Mas qual é a proposta de Maradona? "Está buscando uma equipe. Não está claro o que pretende. Está indeciso. Acaba de começar, é jovem. O estilo de Maradona é o que fazia como jogador, não vai se afastar disso, mas o complica ter de competir e isso pode levá-lo a escolher um jogador que corre, em vez do que joga", explica Cappa.

E o que mais corre é Mascherano, o meio-campo defensivo do Liverpool, transformado em indiscutível pelo vazio de um 5 de hierarquia desde a retirada de Redondo. Gago se trancou no Madri e Banega apenas balbucia no Valencia. À frente de Mascherano jogará Verón, 34 anos, que é o capitão depois de ressuscitar o Estudiantes de La Plata, campeão da última Copa Libertadores depois de vencer o Cruzeiro brasileiro.
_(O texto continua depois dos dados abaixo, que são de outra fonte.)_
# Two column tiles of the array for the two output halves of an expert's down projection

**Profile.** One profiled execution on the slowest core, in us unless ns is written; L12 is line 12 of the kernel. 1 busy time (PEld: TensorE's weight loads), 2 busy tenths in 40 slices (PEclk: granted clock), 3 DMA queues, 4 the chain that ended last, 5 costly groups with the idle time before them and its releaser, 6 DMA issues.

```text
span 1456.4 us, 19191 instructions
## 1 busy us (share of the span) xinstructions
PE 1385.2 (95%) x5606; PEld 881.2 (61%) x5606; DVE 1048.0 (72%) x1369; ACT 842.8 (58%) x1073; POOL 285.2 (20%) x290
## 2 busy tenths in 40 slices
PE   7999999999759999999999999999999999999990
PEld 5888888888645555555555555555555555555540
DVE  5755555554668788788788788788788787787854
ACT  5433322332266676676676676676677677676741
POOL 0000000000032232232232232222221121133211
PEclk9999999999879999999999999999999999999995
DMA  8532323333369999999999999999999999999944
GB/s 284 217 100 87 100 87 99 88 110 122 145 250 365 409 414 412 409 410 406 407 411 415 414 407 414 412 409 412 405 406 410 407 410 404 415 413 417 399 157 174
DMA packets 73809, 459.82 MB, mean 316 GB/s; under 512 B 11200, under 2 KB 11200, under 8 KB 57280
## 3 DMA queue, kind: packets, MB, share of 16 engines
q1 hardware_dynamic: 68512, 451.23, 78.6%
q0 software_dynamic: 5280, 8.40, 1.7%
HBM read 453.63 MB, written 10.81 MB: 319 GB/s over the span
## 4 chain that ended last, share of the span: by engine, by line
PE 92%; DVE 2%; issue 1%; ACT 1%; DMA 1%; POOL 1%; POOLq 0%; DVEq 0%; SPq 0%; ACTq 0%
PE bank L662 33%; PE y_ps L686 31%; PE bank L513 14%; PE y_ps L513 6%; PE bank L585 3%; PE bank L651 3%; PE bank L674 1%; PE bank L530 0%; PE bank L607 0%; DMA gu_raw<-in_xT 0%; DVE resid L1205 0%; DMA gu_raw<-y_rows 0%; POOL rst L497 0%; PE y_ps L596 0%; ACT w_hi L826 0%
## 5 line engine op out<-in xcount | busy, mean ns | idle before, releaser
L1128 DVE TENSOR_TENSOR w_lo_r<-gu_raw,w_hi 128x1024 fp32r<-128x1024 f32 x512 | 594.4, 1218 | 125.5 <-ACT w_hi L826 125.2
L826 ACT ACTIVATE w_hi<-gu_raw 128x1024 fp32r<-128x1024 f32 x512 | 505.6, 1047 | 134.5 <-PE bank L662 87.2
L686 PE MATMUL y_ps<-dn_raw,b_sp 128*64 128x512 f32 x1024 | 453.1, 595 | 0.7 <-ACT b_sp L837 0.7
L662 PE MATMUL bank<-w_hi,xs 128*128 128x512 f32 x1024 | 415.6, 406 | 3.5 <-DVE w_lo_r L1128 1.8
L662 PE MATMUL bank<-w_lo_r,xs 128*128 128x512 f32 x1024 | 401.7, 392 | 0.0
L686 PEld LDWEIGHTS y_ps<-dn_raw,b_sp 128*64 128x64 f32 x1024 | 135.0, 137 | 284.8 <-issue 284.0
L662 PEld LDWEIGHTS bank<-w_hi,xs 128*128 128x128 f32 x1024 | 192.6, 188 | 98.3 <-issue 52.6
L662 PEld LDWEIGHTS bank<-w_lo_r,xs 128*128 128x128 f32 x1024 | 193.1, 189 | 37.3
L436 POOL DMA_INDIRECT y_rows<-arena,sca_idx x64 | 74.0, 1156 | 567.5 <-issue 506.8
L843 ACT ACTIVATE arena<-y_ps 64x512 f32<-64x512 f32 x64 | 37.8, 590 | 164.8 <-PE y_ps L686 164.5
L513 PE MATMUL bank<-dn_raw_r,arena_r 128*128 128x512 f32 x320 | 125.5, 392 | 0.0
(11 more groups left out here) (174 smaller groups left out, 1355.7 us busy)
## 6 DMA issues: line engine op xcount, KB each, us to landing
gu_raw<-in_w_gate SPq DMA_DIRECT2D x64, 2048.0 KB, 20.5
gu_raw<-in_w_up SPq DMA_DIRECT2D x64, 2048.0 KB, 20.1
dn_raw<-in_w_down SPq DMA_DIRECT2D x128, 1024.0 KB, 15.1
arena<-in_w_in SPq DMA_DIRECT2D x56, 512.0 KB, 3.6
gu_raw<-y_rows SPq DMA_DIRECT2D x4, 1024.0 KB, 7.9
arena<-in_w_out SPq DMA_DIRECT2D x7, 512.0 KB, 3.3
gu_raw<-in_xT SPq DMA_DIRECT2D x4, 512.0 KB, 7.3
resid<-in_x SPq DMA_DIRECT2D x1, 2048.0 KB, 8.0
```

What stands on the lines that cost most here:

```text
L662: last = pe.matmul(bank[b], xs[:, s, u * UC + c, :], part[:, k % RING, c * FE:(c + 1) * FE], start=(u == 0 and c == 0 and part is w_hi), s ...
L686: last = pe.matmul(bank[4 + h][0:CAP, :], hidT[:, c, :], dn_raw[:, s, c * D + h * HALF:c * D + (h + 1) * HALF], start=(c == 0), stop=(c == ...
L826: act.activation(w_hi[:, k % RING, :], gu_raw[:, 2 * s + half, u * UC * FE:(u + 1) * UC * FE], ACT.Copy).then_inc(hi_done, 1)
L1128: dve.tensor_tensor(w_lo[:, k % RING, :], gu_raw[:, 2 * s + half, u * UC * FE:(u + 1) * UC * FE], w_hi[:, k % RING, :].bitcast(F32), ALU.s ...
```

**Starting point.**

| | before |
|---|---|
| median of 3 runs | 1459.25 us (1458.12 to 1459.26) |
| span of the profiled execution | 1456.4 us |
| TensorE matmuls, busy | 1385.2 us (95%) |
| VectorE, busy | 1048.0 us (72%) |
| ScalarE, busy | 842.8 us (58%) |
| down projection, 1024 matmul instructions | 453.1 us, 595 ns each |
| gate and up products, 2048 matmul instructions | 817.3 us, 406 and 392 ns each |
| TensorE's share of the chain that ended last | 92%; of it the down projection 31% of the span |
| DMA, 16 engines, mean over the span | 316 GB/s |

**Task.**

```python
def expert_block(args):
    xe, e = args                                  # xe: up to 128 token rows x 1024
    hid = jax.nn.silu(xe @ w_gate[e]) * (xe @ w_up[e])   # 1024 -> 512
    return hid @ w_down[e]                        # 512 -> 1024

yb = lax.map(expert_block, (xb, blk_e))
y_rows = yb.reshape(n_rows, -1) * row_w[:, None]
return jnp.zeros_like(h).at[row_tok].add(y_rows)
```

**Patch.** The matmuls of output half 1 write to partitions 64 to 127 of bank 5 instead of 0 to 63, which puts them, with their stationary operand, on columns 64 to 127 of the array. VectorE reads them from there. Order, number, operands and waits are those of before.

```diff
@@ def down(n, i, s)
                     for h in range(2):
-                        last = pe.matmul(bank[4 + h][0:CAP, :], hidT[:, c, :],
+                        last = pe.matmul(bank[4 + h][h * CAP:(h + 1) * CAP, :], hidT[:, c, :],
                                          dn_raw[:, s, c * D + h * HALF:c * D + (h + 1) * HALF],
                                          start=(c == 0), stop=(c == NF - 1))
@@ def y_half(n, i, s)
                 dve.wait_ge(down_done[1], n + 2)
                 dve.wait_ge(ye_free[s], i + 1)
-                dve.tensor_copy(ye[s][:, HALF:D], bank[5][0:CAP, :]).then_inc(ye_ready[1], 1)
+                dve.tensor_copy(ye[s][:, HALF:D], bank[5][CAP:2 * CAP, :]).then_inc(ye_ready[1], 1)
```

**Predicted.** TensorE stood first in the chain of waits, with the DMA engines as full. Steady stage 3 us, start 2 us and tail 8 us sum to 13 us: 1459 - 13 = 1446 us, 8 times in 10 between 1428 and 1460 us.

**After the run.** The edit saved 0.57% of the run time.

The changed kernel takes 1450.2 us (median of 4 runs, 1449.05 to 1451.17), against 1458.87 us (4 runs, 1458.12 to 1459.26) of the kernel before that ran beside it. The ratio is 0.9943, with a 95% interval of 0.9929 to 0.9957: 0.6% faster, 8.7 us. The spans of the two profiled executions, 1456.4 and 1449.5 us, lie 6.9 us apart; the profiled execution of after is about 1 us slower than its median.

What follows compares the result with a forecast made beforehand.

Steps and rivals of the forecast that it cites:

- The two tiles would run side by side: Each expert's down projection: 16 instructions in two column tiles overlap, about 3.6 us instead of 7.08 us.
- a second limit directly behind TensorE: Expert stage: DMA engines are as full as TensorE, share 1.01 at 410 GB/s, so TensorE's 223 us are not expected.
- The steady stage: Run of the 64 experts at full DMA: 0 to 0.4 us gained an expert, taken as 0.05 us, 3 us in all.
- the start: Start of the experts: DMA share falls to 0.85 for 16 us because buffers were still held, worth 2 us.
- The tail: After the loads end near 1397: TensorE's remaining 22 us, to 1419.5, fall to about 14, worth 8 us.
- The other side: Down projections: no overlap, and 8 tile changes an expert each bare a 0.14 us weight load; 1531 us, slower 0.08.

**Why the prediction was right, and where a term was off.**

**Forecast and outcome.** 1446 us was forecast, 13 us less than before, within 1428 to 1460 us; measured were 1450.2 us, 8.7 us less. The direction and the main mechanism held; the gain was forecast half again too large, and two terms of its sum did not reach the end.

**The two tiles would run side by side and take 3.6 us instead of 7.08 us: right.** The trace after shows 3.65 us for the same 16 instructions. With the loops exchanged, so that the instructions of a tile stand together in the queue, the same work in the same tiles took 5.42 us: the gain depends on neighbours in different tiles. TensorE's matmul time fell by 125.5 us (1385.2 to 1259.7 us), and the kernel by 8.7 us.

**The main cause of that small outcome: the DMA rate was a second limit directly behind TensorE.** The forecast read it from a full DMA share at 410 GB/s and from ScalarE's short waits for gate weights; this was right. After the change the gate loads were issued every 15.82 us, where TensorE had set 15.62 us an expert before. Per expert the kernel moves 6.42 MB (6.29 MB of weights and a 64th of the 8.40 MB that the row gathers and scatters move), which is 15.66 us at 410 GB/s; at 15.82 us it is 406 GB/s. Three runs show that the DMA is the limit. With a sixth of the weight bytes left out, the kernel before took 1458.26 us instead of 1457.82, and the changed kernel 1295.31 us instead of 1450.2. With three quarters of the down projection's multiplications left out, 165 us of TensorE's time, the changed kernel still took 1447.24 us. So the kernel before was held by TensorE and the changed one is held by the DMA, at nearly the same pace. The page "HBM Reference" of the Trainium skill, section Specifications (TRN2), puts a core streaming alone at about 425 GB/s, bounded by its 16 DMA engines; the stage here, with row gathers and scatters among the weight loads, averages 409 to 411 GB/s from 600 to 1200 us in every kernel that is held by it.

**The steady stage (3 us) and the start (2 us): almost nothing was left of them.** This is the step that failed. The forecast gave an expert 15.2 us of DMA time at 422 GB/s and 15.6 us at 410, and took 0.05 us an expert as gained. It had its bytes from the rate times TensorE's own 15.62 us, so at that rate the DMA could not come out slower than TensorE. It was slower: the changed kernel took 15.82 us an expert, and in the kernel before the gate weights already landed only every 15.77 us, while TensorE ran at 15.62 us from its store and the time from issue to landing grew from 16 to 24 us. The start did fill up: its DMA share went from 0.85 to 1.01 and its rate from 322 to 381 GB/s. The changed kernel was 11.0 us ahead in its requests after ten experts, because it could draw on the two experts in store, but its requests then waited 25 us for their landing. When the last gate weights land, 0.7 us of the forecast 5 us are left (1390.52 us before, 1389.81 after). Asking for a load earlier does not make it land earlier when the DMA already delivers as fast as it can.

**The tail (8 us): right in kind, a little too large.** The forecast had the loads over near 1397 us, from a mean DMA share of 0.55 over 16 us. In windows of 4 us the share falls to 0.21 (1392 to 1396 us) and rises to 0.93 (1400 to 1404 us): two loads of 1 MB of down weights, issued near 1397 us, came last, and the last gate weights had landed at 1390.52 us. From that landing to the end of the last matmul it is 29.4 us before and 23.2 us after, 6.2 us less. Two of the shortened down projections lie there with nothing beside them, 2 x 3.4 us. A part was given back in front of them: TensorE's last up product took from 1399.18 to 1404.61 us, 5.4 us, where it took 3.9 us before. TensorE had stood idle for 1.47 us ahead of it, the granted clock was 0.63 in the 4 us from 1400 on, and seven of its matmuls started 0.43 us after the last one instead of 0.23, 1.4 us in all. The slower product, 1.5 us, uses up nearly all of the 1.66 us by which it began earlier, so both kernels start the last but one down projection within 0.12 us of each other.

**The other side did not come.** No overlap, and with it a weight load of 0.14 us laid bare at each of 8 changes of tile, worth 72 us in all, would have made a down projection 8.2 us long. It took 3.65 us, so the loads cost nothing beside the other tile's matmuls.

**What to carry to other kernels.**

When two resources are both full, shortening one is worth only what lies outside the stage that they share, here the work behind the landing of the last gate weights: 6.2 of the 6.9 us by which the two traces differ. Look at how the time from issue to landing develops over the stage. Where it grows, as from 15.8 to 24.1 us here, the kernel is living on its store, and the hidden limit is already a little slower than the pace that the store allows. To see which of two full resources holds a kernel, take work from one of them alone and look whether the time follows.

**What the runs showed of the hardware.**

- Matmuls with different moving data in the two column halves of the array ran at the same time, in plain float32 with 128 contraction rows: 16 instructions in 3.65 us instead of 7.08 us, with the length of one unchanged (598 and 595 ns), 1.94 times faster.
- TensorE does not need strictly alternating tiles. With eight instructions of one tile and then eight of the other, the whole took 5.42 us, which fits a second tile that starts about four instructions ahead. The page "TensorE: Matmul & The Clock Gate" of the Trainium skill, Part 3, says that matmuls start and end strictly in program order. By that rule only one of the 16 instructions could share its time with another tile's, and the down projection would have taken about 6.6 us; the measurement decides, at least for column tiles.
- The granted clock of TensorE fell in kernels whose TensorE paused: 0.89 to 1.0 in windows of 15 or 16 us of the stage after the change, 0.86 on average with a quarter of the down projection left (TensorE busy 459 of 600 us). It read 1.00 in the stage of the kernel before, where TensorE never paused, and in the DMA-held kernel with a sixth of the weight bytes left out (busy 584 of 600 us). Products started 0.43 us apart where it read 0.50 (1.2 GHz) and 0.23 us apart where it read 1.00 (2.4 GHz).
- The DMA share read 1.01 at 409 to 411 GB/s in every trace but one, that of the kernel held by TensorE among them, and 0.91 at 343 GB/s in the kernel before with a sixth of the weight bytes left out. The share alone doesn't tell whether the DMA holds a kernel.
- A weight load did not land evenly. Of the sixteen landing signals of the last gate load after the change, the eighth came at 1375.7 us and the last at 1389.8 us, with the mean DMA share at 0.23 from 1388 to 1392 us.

A caminho da Copa da África do Sul, Messi só marcou dois gols, cinco a menos que o goleador do Brasil, Luis Fabiano, e seis a menos que o líder dessa classificação, o boliviano Joaquín Botero. "Não encontrou seu lugar", aponta Cappa. "No Barça tem um funcionamento definido há muitos anos, na seleção não", acrescenta. Mas na noite de sábado deverá ser determinante. Foi o que pediu Maradona. "Lío (Messi) tem de se tornar homem de uma vez. Não pode ser mais o garoto, a promessa", adverte Diego.
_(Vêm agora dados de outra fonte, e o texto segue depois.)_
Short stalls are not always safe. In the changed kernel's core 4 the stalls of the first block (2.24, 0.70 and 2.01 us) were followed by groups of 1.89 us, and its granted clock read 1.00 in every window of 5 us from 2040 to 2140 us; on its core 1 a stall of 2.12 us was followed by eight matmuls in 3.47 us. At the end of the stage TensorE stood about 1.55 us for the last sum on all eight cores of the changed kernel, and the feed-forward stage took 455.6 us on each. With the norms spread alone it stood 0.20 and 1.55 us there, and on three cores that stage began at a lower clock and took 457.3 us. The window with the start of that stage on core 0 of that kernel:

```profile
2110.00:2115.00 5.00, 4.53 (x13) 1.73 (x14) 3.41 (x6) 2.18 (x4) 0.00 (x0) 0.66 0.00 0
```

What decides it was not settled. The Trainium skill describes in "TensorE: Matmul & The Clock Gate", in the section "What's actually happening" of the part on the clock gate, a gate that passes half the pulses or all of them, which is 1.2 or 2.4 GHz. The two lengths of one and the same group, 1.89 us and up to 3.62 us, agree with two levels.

E o atacante do Barça levou isso tão a sério que adiou seus compromissos comerciais e, em uma partida de treinamento, marcou cinco dos sete gols da Argentina. A Pulga joga em casa, já tem 22 anos e há quatro estreou na seleção contra a Hungria. Tanto ele como Tévez já sabem como atuar. "É preciso ter muita mobilidade para subir. Os defensores deles são grandões", sugere Tévez. Na espera está Palermo, a última surpresa na lista de Maradona. "El Loco" volta à seleção aos 35 anos, dez depois de sua última aparição, na Copa América de 1999, onde errou três pênaltis em uma mesma partida contra a Colômbia. Sua presença, segundo Cappa, se explica caso a equipe precise com urgência de um cabeceador para o último tempo. Higuaín continua sem ser convocado por Deus.
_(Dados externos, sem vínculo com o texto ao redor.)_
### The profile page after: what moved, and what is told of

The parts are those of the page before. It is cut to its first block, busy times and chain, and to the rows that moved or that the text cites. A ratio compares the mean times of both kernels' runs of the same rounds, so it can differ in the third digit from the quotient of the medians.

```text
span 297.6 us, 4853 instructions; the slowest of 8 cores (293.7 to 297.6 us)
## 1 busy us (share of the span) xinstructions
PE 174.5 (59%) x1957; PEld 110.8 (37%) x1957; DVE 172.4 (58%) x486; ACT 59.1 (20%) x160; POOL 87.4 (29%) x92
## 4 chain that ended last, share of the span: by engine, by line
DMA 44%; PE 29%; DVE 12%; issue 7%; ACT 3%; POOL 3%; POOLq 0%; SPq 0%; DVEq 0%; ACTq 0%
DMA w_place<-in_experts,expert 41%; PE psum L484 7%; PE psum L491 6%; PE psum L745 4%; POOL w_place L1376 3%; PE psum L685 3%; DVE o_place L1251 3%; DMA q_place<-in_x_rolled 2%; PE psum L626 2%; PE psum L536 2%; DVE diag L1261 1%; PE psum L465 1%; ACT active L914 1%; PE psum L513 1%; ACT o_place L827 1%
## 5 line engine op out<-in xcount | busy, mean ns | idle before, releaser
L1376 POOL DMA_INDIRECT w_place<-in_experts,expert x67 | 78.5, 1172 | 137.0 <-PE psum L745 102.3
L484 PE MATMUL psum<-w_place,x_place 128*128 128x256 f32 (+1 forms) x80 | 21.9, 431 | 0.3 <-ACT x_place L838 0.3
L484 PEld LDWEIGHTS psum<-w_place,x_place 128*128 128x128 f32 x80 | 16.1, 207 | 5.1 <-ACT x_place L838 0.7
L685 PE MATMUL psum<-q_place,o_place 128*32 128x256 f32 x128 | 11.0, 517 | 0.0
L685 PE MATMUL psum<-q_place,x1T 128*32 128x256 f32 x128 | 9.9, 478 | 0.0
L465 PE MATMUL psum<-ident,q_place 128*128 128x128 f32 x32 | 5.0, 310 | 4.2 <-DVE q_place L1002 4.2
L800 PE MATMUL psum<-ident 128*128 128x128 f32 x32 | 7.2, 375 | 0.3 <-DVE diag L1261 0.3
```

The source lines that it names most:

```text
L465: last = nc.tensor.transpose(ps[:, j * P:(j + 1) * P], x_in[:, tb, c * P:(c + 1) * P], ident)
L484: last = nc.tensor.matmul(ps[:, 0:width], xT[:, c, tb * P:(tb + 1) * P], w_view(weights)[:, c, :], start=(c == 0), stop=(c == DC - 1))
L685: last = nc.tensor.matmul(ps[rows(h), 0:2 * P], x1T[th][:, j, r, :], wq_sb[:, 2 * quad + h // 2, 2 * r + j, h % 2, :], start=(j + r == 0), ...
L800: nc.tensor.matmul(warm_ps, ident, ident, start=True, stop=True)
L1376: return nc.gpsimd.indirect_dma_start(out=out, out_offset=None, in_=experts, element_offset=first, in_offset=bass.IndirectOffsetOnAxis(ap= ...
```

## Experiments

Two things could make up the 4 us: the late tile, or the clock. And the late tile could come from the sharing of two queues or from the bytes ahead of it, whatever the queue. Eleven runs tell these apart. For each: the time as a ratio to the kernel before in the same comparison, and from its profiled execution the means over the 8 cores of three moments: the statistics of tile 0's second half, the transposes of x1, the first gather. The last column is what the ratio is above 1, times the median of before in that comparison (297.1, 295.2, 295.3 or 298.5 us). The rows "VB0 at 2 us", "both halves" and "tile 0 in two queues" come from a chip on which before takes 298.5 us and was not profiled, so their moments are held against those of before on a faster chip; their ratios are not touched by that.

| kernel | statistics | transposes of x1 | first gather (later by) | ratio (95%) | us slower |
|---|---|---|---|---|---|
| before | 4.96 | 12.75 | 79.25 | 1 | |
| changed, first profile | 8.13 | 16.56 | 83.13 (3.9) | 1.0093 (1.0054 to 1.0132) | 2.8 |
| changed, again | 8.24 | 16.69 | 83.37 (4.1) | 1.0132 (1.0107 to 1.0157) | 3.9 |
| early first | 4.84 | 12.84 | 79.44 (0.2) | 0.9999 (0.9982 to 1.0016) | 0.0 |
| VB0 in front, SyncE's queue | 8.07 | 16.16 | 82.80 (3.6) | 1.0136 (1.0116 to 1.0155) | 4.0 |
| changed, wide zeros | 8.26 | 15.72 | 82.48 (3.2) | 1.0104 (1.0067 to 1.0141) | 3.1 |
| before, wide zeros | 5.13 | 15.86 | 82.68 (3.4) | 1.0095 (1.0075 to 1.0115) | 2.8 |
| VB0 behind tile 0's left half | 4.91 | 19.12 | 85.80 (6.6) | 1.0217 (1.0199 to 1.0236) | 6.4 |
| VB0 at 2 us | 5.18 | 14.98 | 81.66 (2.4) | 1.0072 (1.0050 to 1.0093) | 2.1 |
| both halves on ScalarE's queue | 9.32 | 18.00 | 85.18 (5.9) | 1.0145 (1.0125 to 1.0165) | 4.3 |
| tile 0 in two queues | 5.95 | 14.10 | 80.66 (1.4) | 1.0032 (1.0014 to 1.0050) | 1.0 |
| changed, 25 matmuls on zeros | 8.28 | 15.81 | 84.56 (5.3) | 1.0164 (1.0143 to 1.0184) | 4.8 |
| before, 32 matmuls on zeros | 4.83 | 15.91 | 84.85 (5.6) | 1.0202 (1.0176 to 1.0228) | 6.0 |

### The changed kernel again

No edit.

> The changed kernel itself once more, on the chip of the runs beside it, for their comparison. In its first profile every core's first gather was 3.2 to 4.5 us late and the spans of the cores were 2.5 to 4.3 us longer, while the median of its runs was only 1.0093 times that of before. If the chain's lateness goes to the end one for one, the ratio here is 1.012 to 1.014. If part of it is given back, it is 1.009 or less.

Palermo ficou paralisado quando recebeu a ligação de Maradona. O atacante Eduardo Salvio, de 19 anos, ainda lembra da impressão: "Cada vez que estava ao meu lado na concentração ou mesmo quando veio ao meu quarto me contar, continuava me impactando". Como influi em um vestiário ter um mito como treinador? "A primeira impressão é favorável", responde Cappa, "a segunda também é favorável, mas na terceira o jogador quer um treinador, e não um mito."

O treinador brasileiro Carlos Dunga, velho rival de Maradona na Copa da Itália em 90, confia no conjunto que ganhou a Copa das Confederações com uma novidade: Adriano, que costuma marcar contra a Argentina e que se recuperou no Flamengo. Seguindo o manual de Dunga, o Brasil tentará aproveitar as jogadas estratégicas e a velocidade no contra-ataque de Robinho, Kaká e Luis Fabiano. "Vão nos bater, como sempre", resigna-se Robinho, enquanto o lateral Maicon teme uma emboscada devido às dimensões reduzidas do campo. A partida será jogada em Rosário e não em Buenos Aires porque a população do interior é mais efusiva que a da capital. "É um campo parecido com o do Boca, onde se nota mais a pressão da torcida", explica Cappa. As mensagens de Maradona giram nesse círculo do emocional: "Quem passar ao lado de um com camisa amarela vai ter de correr".